Items listed in a dataset:
—————
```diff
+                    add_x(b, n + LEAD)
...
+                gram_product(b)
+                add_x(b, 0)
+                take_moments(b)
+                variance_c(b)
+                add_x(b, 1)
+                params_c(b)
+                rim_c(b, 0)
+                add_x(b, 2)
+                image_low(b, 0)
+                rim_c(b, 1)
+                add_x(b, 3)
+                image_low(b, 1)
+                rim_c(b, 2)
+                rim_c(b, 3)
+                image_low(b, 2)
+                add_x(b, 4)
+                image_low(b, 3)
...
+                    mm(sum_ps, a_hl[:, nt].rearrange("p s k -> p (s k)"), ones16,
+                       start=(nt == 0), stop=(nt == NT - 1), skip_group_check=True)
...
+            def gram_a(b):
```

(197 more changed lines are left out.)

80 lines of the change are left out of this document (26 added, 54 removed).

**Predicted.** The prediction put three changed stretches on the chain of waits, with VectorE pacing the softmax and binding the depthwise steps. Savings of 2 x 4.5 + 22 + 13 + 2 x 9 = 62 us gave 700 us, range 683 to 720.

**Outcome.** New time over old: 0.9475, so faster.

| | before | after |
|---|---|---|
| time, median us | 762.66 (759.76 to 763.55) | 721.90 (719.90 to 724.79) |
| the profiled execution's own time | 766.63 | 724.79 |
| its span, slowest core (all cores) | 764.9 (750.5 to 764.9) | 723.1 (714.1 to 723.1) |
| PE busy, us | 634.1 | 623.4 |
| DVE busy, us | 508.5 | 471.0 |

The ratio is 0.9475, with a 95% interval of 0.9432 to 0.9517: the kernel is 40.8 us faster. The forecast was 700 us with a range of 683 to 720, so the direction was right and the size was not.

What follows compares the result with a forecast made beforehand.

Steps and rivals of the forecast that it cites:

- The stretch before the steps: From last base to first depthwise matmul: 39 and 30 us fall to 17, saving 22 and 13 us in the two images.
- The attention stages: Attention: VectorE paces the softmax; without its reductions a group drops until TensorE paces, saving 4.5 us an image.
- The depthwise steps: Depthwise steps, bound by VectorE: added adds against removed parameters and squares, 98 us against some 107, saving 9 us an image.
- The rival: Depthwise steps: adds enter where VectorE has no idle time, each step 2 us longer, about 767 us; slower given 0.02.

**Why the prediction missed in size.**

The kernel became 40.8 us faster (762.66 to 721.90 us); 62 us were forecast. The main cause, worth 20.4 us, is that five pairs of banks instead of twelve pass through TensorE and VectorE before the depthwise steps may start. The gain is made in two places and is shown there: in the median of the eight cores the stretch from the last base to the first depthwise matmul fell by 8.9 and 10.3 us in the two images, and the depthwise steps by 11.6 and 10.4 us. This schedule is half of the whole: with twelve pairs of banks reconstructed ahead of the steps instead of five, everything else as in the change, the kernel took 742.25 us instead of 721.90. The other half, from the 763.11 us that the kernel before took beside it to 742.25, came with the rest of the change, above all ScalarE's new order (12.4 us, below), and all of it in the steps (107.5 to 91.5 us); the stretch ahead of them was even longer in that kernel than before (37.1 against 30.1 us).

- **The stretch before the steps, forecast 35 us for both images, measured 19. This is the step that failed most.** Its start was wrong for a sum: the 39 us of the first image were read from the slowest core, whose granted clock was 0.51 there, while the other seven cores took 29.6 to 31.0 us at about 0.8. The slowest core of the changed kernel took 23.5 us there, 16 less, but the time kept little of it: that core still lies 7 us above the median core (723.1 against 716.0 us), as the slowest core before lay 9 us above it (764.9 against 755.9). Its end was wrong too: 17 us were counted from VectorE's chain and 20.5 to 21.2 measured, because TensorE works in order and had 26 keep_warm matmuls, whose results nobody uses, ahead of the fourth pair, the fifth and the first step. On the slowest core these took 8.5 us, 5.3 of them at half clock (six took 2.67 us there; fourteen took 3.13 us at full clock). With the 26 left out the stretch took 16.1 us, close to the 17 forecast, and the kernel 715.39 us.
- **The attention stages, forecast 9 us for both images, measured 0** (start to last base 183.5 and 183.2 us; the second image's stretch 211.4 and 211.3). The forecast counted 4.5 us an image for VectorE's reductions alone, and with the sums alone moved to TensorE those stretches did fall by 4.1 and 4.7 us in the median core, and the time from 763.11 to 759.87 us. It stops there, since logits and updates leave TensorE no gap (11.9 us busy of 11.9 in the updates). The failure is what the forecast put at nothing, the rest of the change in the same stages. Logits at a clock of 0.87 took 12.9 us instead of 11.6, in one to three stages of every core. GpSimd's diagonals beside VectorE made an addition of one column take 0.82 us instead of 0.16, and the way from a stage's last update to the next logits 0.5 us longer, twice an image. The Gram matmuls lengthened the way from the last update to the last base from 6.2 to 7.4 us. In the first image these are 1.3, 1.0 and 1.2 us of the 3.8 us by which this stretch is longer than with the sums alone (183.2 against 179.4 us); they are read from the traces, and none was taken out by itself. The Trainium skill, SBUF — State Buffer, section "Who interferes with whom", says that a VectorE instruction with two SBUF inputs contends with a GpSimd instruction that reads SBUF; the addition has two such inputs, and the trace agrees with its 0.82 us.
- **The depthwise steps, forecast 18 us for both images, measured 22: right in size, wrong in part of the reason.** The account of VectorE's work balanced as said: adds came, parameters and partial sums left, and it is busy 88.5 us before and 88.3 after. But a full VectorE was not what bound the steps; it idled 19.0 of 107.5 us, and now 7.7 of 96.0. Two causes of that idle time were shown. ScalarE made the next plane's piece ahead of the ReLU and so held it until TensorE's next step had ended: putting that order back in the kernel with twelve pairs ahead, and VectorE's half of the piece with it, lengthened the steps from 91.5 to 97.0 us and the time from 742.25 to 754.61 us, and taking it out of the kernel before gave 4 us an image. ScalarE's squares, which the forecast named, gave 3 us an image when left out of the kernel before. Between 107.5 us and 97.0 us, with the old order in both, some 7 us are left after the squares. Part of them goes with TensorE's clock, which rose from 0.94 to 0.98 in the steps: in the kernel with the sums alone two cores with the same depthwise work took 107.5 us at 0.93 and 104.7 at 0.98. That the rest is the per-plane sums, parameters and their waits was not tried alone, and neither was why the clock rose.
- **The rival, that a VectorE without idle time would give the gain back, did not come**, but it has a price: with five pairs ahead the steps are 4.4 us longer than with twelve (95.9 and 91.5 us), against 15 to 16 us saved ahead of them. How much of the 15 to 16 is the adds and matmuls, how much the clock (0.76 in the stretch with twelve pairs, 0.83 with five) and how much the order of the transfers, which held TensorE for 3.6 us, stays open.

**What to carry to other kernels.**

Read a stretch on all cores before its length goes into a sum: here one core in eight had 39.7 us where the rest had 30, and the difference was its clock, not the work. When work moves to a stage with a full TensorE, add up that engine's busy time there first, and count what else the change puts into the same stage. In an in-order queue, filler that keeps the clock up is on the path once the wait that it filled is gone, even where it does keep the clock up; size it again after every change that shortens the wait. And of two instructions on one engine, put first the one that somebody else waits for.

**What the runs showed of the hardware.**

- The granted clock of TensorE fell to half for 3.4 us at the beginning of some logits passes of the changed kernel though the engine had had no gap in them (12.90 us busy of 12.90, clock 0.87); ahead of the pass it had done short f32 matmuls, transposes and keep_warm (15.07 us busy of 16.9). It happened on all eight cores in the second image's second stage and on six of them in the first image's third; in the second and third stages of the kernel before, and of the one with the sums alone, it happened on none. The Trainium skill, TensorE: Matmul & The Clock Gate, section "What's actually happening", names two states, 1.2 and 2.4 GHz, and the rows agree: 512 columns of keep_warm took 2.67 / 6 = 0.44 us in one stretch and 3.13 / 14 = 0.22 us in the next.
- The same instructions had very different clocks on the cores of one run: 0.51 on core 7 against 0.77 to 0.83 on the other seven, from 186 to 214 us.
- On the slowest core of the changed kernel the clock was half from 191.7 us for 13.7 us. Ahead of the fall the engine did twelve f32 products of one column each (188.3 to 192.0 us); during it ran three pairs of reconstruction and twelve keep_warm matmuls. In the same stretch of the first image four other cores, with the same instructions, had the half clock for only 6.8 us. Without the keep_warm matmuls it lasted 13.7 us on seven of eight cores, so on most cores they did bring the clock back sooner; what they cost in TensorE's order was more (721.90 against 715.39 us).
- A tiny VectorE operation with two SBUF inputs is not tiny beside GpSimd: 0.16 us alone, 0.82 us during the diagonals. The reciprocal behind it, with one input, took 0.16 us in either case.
—————
• _WORK REQUIRED_:
Using the data above, reproduce exactly the lines from the line that contains "The ratio is" through the line that contains "What follows compares", including both.

• _ANSWER FOR THIS EXERCISE_:
The ratio is 0.9475, with a 95% interval of 0.9432 to 0.9517: the kernel is 40.8 us faster. The forecast was 700 us with a range of 683 to 720, so the direction was right and the size was not.

What follows compares the result with a forecast made beforehand.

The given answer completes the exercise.